Raw data Block Start
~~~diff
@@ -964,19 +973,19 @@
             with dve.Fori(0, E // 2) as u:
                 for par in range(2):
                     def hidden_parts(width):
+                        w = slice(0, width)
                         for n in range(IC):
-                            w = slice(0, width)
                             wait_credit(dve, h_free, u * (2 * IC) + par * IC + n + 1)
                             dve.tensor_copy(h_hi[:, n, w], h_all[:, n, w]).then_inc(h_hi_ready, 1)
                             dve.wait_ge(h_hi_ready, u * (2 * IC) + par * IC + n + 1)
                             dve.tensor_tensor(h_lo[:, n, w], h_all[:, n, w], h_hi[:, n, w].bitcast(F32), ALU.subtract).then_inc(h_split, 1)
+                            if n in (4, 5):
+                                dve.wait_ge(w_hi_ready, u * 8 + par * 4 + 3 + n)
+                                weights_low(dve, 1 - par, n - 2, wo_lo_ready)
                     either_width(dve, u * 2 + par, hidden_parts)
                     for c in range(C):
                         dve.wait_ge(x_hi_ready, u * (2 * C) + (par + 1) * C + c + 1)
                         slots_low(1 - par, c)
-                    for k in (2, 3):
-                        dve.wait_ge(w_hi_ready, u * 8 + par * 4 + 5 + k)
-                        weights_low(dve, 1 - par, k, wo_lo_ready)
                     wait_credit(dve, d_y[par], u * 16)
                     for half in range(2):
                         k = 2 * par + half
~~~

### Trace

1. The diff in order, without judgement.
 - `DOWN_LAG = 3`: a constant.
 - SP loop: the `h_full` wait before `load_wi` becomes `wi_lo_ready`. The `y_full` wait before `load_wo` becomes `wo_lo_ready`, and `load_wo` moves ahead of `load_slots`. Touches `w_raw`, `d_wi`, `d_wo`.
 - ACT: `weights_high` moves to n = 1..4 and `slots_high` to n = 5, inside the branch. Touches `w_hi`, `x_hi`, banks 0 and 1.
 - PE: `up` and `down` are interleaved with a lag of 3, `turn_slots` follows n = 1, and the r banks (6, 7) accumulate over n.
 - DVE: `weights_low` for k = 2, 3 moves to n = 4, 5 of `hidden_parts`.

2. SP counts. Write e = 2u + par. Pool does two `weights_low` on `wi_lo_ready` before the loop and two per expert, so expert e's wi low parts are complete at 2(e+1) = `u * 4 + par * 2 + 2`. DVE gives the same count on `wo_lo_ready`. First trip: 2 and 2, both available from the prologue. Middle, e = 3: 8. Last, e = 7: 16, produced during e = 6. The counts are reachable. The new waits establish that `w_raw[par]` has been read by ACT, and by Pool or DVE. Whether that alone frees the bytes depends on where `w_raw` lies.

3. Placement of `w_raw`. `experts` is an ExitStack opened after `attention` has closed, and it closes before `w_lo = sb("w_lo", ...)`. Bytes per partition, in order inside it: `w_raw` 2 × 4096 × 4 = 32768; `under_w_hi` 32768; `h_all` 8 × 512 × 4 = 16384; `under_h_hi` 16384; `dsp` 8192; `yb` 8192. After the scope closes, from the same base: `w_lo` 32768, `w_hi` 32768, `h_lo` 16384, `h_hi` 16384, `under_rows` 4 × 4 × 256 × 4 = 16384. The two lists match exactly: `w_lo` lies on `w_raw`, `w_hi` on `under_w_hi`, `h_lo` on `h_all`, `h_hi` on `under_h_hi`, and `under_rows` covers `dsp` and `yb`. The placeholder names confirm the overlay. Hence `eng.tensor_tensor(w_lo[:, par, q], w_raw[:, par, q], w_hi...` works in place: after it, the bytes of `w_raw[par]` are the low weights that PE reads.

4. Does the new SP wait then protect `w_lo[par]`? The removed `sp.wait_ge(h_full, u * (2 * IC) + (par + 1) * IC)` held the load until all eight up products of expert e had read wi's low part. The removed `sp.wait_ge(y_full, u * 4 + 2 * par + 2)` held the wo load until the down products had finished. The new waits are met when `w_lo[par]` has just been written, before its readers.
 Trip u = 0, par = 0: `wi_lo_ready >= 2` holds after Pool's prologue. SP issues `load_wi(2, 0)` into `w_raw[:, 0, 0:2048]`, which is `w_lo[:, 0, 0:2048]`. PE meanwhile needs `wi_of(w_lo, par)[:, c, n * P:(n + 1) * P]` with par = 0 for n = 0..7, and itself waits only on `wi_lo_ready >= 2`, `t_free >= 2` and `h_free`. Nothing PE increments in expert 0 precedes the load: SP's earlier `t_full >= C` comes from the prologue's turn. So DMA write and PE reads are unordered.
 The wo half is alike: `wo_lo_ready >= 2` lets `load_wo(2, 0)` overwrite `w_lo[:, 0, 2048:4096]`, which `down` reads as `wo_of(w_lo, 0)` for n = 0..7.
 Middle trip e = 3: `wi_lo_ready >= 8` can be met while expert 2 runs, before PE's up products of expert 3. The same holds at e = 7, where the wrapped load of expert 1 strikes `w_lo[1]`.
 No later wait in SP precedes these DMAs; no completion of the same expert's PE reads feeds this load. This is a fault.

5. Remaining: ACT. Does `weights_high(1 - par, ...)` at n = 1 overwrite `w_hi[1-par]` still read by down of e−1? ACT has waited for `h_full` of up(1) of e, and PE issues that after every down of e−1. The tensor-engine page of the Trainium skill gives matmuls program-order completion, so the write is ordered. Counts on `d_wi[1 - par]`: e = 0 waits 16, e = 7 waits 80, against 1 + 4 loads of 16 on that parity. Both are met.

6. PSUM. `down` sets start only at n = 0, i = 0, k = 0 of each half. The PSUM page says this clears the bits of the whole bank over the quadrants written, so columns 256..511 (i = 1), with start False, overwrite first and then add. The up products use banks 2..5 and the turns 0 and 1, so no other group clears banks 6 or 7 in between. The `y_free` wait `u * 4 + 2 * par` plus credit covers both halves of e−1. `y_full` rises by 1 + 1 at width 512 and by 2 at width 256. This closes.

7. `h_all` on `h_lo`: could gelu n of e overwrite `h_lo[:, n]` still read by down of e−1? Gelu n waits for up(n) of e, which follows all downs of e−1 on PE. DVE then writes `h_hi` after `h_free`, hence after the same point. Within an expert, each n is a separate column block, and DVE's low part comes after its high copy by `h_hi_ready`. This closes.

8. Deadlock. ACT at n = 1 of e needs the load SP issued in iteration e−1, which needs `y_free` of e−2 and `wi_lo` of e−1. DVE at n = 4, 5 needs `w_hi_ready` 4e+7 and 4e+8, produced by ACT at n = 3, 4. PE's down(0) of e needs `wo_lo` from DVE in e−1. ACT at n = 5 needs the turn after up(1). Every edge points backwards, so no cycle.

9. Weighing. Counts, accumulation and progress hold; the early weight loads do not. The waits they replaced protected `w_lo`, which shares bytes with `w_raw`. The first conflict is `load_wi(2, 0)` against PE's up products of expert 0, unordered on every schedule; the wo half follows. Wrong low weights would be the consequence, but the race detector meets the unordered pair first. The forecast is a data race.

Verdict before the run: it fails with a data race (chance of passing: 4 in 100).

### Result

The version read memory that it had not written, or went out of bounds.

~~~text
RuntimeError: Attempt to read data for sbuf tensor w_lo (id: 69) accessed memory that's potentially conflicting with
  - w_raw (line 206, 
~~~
Raw data Block End
Directions: Filter the listing above for lines with the word "moves", and copy each one you find.

Your response:
 - SP loop: the `h_full` wait before `load_wi` becomes `wi_lo_ready`. The `y_full` wait before `load_wo` becomes `wo_lo_ready`, and `load_wo` moves ahead of `load_slots`. Touches `w_raw`, `d_wi`, `d_wo`.
 - ACT: `weights_high` moves to n = 1..4 and `slots_high` to n = 5, inside the branch. Touches `w_hi`, `x_hi`, banks 0 and 1.
 - DVE: `weights_low` for k = 2, 3 moves to n = 4, 5 of `hidden_parts`.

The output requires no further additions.